I think that ends up being a useful heuristic when deciding whether or not to use a database-as-a-queue - will you have a relational database with a "side gig" of acting like a queue, or will you have a relational database that in terms of data volume is primarily acting like a queue, with "normal database" work relegated to "side gig" status?

0: https://blog.rabbitmq.com/posts/2020/06/cluster-sizing-and-o...

1: there's also a Postgres-specific consideration here where a lot of very short-lived "queue item" database rows can put excessive pressure on the autovacuum system.

I wonder how this is is actually simpler than an a managed queue, say SQS.
It's interesting that Temporal is not addressed in this
on a sidenote, what is the theme on this blog?
We have our own queue, because it was easy, fun and has been exceedingly reliable above all else. Far moreso than other things we had tried. Cough Gearman cough SQS cough

One endpoint accepts work to a named queue, writes it to a file in an XFS directory. Another locks a mutex, moves the file to an in progress directory and unlocks the mutex before passing the content to the reader. A third and final endpoint deletes the in progress job file. There is a configurable timeout, after which they end up at a dead letter box. I am simplifying only a little bit. It's a couple hundred lines of Go.

The way this is set up means a message will only ever be handed to one worker. That simplifies things a lot. The workers ask for work when they want it, rather than being constantly listening.

It took a little tuning but we process a couple billion events a day this way and it's been basically zero maintenance for almost 10 years. The wizards in devops even figured out a way to autoscale it.

Really unimpressed with so many people thinking it's OK to shoehorn their database as a message queue.

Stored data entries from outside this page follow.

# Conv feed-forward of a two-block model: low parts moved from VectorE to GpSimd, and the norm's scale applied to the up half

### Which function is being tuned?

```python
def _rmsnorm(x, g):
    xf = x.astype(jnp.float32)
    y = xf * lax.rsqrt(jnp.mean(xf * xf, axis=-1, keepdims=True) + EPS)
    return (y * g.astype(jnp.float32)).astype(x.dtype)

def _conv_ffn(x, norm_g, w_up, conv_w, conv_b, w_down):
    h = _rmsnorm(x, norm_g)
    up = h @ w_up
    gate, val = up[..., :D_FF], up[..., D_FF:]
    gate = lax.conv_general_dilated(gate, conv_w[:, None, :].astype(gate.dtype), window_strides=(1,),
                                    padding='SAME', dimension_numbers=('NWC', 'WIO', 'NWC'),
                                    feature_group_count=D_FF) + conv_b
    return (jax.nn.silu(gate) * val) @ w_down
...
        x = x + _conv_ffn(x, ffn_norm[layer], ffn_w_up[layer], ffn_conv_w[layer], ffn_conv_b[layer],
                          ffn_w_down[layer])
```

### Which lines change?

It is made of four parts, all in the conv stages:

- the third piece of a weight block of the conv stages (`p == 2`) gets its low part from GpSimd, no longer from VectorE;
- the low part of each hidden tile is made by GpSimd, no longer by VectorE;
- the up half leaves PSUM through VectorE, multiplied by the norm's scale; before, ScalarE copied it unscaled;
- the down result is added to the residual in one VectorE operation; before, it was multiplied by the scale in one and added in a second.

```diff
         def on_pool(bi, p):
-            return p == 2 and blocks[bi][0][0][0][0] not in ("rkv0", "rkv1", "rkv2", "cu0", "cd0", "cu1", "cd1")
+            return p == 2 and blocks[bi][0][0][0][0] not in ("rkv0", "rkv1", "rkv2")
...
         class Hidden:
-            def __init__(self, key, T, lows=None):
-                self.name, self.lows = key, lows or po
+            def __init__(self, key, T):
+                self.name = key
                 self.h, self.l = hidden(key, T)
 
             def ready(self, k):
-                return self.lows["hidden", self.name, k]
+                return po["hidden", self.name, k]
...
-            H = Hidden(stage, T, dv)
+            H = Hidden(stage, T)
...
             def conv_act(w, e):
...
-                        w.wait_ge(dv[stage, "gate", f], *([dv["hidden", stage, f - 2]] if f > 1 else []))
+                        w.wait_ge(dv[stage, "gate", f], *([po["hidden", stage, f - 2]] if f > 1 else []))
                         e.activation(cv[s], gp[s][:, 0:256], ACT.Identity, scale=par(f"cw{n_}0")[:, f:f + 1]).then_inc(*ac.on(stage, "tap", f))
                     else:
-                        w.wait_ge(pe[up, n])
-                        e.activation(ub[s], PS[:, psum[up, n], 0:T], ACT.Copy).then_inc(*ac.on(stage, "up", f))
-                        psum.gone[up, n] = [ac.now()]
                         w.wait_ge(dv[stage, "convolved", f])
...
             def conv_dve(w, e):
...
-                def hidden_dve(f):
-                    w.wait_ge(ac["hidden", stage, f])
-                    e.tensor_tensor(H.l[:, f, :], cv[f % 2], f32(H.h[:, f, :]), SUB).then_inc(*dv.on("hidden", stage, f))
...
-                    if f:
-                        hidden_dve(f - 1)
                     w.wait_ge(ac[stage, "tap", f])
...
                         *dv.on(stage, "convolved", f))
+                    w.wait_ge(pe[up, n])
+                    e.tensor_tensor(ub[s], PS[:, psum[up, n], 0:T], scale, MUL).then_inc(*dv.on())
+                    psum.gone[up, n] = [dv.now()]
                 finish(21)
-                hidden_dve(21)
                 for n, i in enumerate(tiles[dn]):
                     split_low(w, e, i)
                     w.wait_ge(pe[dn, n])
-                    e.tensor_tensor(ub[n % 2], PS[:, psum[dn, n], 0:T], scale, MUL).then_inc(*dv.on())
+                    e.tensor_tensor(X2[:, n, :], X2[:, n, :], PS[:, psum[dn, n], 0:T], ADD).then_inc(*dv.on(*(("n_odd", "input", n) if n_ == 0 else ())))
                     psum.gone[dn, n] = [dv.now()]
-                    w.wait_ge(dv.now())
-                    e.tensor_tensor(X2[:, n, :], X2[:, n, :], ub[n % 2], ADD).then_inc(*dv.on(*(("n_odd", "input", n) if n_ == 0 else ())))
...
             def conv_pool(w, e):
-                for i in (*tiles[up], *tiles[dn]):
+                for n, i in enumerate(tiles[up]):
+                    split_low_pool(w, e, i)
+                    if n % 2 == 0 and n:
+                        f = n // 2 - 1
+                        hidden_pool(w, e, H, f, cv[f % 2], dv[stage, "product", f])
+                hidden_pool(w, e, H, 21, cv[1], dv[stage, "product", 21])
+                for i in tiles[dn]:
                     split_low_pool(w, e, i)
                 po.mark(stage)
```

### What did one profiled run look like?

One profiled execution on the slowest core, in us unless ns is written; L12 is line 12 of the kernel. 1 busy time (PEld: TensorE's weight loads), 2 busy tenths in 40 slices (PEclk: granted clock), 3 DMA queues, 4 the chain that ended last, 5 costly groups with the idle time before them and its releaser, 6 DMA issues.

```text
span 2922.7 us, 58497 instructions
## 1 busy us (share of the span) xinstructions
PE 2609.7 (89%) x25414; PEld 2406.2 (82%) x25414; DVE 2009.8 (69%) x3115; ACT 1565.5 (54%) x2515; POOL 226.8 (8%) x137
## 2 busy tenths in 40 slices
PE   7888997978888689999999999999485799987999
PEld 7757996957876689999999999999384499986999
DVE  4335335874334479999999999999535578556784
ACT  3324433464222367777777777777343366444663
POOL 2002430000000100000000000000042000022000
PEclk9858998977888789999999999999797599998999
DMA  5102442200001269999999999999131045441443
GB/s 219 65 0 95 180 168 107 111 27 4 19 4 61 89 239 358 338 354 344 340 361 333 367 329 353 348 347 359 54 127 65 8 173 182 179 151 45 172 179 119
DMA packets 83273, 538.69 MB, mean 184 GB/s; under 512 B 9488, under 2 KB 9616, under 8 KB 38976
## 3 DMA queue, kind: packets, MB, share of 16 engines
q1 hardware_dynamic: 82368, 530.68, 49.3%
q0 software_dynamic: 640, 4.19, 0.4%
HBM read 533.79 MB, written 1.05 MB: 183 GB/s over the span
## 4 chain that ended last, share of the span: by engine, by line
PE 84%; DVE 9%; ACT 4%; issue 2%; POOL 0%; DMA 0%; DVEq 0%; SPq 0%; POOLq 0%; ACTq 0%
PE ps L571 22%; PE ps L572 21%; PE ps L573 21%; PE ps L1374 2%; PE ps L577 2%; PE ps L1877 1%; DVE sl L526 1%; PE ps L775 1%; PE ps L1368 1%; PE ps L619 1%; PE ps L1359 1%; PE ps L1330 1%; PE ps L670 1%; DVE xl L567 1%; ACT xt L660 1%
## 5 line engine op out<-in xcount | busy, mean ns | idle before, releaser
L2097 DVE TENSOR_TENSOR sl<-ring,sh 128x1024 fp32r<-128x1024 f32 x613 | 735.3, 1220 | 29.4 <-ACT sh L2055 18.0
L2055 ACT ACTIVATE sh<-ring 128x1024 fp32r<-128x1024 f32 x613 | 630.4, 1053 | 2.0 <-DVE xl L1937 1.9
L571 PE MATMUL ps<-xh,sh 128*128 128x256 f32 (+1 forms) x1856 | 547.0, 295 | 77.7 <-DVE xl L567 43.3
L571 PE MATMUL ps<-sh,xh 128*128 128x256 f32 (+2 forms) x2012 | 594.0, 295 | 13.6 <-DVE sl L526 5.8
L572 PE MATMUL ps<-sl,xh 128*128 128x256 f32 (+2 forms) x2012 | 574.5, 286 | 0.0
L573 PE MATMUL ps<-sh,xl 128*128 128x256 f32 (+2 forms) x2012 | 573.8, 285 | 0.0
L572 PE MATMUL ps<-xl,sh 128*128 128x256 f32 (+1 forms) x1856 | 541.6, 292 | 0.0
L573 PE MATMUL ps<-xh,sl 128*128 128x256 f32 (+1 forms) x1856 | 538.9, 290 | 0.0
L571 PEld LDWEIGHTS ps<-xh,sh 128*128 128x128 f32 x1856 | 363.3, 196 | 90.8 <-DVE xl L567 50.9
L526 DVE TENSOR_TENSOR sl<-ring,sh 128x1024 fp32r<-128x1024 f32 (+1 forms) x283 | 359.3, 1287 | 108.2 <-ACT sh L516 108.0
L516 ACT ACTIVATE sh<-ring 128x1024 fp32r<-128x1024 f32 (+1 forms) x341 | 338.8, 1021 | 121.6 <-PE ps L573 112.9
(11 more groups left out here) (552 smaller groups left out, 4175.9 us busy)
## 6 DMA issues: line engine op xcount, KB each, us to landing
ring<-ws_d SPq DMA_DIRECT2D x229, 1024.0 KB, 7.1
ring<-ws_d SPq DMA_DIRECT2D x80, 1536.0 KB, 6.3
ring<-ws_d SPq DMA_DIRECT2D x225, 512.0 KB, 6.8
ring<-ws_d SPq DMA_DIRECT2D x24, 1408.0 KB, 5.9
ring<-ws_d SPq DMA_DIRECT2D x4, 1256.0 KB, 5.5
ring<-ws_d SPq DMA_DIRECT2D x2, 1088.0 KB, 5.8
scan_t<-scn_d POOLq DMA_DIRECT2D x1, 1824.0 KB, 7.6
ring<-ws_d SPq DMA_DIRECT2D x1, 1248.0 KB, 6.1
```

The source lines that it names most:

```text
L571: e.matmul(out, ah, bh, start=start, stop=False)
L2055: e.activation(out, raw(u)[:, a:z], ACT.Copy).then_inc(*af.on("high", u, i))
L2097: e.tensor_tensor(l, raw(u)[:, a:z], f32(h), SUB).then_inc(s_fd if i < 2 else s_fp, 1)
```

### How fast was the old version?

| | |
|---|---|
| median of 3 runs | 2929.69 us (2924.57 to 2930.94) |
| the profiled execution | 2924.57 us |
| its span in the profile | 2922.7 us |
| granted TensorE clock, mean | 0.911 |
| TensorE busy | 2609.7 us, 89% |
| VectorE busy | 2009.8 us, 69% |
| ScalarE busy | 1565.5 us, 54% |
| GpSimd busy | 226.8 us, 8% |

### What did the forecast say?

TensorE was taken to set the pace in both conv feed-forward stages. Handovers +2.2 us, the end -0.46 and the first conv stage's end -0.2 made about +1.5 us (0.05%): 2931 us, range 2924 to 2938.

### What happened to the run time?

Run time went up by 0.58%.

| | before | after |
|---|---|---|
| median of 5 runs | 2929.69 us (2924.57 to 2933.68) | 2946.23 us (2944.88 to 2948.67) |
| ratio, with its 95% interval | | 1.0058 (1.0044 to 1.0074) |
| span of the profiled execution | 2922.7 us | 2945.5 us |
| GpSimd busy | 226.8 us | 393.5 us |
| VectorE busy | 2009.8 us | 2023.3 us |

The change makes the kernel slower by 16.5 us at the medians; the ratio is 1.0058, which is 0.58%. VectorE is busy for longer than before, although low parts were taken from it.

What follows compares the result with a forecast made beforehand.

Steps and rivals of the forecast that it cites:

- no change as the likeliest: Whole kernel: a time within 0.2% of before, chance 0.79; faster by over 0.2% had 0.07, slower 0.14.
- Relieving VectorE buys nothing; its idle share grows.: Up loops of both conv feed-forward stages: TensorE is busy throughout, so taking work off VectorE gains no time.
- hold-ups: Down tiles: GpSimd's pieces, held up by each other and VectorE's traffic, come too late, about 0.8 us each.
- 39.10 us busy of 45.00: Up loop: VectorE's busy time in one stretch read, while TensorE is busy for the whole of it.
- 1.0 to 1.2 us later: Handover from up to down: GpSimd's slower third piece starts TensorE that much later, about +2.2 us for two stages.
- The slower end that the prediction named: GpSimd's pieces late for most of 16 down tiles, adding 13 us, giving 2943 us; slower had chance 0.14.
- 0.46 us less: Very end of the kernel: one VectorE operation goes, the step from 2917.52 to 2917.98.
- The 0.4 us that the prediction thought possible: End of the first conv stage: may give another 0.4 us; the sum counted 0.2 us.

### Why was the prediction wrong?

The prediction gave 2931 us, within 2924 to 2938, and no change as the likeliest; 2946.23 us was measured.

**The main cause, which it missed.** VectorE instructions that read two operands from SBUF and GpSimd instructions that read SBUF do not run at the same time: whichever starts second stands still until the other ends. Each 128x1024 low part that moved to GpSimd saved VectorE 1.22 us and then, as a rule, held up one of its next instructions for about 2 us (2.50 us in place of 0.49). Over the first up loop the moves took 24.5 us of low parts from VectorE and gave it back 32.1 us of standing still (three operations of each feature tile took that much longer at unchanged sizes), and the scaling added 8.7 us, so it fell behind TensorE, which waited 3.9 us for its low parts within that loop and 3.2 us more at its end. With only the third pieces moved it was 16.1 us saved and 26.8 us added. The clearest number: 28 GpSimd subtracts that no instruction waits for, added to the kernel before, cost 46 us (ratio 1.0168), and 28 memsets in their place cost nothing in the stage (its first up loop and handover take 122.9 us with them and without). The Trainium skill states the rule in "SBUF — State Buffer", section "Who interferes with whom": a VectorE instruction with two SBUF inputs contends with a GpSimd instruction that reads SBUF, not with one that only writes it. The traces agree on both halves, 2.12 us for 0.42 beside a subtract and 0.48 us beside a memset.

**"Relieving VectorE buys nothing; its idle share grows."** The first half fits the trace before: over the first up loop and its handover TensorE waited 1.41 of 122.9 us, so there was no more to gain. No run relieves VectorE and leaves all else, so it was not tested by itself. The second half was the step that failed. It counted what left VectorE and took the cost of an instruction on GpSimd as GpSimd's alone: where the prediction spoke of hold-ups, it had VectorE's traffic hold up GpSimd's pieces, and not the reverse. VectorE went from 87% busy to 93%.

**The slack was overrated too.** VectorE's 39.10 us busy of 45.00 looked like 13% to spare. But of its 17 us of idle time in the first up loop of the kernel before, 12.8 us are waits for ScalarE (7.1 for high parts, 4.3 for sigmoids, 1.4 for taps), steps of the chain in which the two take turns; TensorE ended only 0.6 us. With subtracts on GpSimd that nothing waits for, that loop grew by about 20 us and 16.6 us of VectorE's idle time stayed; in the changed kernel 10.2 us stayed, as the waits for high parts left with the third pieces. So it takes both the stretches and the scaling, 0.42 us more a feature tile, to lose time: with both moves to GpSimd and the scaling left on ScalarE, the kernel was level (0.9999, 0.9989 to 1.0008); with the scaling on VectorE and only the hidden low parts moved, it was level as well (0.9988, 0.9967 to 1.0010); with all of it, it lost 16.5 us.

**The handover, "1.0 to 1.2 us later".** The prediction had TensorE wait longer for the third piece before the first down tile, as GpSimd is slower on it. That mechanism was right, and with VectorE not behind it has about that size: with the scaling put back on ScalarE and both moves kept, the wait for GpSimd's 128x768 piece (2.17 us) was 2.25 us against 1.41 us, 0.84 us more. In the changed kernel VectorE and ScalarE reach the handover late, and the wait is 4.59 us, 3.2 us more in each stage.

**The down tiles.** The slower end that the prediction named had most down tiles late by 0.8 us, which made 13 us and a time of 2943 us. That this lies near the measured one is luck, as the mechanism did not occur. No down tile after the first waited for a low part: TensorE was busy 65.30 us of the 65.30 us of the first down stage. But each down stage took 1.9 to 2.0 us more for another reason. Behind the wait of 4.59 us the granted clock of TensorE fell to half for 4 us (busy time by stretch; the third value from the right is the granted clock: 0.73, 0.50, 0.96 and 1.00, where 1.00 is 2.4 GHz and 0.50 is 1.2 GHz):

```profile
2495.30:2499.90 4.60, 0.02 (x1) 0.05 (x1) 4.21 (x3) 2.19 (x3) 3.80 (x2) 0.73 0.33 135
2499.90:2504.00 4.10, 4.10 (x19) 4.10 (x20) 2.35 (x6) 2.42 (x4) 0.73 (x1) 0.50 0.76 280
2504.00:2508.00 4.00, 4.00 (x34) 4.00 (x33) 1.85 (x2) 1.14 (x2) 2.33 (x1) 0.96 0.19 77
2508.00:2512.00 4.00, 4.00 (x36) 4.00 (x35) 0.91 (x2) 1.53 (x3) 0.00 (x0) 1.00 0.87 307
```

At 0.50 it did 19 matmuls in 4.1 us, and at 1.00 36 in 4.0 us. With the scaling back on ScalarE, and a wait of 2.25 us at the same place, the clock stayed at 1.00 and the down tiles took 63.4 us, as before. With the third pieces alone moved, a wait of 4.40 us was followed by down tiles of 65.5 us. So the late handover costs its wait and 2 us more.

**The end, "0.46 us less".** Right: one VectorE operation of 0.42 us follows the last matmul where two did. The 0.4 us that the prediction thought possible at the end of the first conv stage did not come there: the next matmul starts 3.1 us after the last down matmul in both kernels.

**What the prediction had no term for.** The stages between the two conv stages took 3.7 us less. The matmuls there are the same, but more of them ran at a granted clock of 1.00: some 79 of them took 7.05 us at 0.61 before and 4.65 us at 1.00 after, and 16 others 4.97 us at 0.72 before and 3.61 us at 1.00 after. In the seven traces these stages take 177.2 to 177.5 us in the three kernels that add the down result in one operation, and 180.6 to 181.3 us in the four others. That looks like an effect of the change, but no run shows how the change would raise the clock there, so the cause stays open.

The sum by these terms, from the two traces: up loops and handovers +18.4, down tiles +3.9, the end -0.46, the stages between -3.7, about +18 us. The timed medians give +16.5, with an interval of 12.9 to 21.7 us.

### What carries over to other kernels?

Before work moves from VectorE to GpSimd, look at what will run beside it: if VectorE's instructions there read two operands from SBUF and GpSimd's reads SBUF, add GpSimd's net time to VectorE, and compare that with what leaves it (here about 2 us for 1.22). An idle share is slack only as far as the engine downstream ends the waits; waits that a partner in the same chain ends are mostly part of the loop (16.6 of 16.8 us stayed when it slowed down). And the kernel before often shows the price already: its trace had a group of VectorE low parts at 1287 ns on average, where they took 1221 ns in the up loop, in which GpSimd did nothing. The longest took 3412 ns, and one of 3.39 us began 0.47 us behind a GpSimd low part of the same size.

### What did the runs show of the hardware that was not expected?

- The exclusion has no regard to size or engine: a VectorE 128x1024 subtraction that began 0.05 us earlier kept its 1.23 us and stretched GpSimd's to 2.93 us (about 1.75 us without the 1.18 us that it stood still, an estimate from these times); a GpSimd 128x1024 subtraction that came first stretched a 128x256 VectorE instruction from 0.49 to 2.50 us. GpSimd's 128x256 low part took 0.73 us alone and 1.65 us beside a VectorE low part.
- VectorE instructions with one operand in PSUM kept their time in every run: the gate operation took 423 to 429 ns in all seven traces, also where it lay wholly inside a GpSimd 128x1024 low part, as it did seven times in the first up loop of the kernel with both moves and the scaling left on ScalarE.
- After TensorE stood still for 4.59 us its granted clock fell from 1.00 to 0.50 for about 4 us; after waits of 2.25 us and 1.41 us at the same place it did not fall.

Use the right tool for the job.

Terrible idea. Using a database for queues means using a file format that's not optimized for this, so, unless you don't delete the rows (effectively having a always-growing table) you'll run into performance issues. Also the index for a processed flag will cause contention.

I'm certain you can work around those issues, but why if you can use a proper queue?

My main issue with pretty much all queue approaches is that they don't work across platforms. They are built for one technology stack, be it Python/NodeJS/etc. This is fine if you've only got one stack, but in a microservices world it doesn't work where jobs can span multiple systems. You might be able to find some abandoned library that supports that queue tech on the other platforms you need, but now you've basically become a queue tech maintainer.
I don't usually downvote posts, but this article is just garbage - a rant about "the cargo cult of scale" but no actual arguments as to why Postgres is better than redis or sqs or anything else. The main reason that people don't use postgres for this kind of thing isn't some kind of misguided obsession with scalability, it's because postgres is way more complicated to deploy / manage and harder to use for application developers than any of the other options.